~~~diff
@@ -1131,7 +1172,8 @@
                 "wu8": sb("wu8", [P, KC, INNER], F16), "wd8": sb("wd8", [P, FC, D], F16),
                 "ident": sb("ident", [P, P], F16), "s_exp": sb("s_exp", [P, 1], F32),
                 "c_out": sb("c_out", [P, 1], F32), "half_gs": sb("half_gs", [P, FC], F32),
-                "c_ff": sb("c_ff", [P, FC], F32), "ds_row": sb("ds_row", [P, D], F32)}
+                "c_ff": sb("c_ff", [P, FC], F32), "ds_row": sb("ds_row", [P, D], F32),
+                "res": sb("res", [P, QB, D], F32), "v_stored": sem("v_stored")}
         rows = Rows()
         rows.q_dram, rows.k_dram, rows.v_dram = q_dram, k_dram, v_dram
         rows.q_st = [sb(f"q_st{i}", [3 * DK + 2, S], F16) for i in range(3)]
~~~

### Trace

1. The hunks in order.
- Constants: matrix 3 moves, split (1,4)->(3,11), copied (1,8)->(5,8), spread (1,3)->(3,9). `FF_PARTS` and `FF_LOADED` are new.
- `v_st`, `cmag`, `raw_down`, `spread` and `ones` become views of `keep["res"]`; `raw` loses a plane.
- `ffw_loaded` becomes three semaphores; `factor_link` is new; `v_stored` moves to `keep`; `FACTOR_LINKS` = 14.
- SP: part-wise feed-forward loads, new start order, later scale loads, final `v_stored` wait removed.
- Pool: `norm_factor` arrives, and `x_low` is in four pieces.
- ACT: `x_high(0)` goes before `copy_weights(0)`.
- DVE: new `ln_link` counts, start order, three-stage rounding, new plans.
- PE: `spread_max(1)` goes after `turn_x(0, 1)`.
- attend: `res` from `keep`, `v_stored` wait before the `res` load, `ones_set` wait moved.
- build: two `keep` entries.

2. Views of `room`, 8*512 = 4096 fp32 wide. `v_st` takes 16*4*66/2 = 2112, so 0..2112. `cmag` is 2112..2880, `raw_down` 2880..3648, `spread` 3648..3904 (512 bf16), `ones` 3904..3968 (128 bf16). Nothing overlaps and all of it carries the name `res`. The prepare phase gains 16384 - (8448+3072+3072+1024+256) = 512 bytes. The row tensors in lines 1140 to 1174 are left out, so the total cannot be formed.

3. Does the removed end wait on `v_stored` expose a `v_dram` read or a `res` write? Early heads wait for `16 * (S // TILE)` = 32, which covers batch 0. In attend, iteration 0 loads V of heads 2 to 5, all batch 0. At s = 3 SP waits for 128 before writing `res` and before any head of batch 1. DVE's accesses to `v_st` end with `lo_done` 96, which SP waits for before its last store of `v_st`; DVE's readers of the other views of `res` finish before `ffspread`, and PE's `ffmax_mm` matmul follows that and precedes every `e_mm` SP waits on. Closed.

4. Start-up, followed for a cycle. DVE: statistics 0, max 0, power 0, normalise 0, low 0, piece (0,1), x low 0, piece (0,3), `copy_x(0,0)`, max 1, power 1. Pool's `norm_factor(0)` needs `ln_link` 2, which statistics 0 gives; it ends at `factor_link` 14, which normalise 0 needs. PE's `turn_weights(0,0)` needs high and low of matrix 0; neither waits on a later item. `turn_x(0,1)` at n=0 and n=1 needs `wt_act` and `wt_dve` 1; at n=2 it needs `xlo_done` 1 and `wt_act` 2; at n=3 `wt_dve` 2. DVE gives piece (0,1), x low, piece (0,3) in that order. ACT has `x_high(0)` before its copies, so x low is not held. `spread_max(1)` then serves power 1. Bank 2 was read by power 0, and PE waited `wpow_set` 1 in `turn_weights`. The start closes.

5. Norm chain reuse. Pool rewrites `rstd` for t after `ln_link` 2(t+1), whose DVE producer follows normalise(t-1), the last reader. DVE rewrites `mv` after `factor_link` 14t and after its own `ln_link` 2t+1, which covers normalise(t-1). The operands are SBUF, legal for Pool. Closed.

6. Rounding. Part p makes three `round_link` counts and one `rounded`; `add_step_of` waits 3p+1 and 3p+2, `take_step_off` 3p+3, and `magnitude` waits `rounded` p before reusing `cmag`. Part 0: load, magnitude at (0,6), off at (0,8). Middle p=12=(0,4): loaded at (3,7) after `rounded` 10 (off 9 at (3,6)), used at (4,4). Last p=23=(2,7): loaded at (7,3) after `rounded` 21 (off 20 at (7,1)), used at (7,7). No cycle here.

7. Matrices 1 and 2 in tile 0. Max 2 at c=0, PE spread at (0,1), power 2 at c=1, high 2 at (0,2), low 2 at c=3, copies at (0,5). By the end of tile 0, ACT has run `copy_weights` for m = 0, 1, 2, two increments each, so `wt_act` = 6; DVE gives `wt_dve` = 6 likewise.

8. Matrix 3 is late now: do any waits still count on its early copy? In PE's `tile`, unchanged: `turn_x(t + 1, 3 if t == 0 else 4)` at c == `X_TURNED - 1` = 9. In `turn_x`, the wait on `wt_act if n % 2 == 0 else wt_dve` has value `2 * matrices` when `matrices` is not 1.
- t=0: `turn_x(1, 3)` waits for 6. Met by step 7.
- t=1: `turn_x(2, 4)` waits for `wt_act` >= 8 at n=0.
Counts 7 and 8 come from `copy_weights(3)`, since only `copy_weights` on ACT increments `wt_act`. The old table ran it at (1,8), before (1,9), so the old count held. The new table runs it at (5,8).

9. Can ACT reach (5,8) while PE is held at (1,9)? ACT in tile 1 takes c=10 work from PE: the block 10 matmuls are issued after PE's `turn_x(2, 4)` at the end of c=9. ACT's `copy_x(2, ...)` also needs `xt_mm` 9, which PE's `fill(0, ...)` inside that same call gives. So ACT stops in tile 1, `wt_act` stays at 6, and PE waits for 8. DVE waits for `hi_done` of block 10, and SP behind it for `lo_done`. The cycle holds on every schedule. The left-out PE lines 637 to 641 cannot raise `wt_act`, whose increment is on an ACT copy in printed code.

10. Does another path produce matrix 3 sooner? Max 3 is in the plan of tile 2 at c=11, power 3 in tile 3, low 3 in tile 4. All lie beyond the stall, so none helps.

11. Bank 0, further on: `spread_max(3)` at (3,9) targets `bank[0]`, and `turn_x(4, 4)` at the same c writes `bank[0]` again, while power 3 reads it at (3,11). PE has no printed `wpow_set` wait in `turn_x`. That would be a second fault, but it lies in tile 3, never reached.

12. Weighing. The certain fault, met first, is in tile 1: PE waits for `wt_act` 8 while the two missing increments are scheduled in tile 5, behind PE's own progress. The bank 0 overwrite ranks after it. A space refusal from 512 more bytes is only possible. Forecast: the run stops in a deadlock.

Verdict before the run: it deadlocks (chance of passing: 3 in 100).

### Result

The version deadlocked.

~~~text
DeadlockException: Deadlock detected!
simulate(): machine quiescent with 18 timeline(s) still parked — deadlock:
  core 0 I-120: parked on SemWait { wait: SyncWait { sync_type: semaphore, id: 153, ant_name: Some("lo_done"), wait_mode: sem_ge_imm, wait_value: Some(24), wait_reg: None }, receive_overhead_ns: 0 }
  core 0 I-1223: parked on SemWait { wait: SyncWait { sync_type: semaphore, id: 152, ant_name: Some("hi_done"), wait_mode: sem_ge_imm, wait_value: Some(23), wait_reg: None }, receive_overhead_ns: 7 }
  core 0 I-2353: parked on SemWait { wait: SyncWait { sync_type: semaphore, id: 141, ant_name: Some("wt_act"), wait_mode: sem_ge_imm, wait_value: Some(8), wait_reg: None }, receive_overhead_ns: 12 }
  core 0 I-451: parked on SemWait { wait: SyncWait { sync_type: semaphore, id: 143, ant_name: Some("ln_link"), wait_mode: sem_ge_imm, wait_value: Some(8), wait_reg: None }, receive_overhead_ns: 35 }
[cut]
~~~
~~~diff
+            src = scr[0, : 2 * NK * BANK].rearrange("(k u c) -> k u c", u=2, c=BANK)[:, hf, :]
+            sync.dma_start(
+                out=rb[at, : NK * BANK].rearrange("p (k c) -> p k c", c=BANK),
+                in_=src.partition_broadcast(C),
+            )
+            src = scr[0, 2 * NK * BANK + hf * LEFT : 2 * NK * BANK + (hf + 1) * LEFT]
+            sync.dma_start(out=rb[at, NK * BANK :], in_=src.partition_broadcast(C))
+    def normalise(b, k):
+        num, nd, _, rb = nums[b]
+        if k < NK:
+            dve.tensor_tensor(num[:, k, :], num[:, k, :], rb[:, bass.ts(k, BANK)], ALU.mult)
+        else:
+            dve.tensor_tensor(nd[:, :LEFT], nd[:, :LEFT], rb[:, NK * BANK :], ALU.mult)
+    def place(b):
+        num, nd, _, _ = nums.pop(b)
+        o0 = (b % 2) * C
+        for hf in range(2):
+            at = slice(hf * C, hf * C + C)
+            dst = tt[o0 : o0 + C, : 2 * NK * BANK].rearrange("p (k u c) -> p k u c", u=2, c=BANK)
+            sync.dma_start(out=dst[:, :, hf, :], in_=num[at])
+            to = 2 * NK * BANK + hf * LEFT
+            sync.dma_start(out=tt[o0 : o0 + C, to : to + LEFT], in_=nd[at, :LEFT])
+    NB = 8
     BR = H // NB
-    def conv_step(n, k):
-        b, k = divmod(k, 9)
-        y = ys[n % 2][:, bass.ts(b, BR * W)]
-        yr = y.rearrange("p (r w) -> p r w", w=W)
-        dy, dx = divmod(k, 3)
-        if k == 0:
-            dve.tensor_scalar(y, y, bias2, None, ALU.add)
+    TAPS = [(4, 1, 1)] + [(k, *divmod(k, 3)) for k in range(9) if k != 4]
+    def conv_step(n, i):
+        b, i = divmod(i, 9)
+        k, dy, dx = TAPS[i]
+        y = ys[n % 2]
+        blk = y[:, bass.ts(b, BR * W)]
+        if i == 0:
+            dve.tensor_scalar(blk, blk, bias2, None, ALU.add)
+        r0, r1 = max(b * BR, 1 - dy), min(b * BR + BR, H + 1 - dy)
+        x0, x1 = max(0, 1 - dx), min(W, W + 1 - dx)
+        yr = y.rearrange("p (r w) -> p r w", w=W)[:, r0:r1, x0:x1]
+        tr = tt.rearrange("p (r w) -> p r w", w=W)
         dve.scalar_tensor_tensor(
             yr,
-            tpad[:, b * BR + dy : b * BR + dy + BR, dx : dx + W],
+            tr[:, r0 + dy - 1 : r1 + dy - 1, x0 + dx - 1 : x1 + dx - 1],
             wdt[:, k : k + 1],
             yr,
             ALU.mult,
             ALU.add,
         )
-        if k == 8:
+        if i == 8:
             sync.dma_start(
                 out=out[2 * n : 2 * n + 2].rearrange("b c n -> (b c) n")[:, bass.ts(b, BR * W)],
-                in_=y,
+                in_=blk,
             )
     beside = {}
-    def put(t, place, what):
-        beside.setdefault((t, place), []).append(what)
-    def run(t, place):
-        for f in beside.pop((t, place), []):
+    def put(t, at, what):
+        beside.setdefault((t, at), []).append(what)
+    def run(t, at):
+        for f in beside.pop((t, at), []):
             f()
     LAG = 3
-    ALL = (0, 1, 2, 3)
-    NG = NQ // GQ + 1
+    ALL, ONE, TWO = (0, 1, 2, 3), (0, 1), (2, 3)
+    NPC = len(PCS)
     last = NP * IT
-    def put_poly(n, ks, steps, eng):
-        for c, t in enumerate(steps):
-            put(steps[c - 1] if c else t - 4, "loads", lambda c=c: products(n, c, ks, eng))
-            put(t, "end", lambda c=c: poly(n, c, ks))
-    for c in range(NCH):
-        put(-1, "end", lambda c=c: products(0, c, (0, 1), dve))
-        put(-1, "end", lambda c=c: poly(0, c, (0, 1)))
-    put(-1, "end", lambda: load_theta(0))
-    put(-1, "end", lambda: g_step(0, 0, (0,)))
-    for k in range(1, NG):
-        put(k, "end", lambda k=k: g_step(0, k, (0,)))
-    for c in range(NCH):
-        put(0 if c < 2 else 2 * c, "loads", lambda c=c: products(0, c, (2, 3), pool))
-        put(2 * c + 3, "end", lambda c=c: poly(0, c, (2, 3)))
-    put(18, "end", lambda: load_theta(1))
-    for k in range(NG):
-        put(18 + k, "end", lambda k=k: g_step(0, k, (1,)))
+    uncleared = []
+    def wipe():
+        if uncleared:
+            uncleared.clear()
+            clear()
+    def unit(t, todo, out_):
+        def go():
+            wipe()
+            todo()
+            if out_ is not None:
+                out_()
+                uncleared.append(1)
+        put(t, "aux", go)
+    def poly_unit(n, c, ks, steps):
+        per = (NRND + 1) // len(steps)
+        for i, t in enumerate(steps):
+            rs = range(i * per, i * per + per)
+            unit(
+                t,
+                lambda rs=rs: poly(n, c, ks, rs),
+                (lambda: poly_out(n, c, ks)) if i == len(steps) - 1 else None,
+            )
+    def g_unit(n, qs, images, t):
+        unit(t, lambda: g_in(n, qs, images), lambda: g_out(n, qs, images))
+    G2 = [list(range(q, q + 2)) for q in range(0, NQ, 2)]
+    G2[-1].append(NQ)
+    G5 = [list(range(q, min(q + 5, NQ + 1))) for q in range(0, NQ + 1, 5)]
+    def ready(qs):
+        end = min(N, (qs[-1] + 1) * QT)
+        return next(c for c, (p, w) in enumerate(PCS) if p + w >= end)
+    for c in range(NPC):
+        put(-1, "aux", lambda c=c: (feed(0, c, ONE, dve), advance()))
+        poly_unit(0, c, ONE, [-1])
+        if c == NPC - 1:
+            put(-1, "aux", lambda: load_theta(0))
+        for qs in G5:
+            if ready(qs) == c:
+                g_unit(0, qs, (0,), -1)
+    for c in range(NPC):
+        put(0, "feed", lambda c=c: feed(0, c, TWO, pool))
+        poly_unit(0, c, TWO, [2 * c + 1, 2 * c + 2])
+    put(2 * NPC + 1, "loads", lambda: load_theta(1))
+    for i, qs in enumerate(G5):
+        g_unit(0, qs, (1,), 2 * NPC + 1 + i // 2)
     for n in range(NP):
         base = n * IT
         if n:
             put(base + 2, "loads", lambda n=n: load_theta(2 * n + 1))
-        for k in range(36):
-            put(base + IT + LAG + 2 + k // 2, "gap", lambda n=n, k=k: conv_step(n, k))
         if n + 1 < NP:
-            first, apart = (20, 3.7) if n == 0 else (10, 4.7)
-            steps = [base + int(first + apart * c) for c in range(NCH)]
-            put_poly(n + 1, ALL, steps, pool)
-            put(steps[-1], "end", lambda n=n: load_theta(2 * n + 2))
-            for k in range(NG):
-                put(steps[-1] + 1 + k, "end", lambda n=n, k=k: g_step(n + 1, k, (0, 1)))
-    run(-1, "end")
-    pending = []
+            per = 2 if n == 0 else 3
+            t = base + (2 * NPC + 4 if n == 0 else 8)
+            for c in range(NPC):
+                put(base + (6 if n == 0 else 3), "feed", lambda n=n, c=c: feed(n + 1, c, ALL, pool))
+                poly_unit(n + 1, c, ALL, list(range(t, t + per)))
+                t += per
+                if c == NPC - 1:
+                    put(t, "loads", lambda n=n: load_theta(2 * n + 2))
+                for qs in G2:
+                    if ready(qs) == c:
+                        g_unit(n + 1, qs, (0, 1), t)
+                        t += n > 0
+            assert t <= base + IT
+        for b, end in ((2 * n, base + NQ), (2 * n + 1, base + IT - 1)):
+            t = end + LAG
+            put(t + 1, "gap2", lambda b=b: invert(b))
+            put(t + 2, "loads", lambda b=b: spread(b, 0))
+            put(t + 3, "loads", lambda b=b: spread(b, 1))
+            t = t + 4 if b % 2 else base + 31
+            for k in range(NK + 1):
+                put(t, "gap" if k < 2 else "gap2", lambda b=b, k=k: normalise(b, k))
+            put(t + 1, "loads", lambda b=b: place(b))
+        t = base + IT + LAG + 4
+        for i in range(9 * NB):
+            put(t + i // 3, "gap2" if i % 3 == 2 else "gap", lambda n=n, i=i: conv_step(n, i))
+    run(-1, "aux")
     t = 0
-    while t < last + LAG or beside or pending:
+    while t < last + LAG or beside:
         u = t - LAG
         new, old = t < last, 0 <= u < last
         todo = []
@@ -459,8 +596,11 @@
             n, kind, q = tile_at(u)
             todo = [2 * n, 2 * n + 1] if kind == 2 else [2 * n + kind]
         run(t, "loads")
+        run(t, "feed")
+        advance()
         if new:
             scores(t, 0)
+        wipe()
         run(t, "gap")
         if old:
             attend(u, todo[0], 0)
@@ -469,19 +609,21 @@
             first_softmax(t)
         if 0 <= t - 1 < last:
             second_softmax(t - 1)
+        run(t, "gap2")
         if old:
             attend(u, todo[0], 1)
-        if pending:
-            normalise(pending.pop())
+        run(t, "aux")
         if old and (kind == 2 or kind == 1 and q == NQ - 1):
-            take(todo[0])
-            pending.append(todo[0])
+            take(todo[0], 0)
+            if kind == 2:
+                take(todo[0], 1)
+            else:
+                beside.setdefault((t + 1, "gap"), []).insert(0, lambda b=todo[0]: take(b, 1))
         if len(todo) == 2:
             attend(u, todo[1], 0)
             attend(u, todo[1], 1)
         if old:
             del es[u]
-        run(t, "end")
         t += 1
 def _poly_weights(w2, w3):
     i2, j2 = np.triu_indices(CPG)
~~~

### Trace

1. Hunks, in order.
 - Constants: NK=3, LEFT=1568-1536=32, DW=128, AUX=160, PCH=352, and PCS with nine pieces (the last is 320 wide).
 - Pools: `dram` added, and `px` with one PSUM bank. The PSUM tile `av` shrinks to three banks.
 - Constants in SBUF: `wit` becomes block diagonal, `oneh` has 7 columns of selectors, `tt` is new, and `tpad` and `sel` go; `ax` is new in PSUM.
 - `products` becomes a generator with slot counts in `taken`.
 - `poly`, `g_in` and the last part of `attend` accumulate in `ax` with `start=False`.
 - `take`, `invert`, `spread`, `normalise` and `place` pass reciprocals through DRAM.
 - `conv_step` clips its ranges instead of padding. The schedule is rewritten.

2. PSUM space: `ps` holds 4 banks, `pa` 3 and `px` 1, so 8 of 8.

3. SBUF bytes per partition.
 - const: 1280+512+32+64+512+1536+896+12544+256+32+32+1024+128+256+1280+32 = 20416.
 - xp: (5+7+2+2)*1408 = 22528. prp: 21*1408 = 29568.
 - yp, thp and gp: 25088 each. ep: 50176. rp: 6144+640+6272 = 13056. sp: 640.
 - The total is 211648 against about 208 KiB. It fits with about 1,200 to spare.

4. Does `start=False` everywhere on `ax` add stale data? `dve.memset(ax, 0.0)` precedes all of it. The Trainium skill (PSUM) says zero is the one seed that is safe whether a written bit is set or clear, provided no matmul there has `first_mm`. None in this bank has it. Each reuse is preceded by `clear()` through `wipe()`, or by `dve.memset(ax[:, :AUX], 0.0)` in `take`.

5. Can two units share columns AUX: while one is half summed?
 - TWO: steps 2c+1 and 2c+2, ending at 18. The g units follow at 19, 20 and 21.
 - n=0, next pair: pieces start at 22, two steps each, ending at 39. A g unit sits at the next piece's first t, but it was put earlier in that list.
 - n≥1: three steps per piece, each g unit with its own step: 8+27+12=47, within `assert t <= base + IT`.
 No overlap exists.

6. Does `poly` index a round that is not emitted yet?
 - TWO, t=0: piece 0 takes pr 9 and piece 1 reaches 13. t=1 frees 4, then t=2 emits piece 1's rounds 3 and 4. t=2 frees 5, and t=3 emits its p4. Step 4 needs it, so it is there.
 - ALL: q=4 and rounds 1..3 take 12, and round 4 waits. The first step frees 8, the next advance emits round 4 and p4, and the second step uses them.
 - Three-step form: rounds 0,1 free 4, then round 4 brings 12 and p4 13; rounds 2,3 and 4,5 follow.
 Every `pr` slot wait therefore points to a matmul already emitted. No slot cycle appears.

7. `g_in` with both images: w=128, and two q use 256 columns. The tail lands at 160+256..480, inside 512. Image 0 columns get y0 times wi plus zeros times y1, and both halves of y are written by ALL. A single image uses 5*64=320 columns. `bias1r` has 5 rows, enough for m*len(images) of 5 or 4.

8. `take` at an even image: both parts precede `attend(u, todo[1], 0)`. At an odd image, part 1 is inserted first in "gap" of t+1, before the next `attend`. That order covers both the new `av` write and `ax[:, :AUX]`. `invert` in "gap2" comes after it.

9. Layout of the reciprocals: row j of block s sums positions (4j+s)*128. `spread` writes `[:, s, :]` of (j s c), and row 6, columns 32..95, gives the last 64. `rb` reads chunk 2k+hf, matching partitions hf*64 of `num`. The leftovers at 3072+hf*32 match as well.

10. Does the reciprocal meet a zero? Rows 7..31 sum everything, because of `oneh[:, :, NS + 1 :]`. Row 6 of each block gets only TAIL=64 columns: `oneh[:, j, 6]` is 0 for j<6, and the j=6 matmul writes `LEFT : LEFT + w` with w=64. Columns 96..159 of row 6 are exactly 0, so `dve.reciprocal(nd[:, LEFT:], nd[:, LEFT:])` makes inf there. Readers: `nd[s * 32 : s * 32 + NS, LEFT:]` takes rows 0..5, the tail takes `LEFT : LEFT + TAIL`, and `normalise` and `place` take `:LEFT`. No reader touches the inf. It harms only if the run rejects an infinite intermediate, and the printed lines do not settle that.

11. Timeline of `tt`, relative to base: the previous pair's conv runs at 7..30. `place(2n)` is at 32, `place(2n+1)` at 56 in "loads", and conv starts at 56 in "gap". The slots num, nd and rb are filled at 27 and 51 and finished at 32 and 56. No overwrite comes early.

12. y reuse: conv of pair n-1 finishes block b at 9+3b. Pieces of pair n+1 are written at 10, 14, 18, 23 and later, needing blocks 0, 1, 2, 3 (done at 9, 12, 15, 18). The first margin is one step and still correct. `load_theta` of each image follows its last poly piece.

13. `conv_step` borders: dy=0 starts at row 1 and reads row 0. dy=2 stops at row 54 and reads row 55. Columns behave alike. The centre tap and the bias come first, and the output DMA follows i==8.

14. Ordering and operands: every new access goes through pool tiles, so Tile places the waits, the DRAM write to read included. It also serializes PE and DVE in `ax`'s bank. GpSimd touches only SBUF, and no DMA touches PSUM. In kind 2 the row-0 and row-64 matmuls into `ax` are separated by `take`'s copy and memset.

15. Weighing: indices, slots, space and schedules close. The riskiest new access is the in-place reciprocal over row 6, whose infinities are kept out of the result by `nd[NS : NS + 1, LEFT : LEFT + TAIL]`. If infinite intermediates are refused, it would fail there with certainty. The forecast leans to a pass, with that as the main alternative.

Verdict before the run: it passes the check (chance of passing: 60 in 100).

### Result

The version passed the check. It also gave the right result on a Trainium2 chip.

══════

* [Task to complete]: Each line in the data that holds the string "chance" must be returned.

* [Exercise result]:
Verdict before the run: it deadlocks (chance of passing: 3 in 100).
Verdict before the run: it passes the check (chance of passing: 60 in 100).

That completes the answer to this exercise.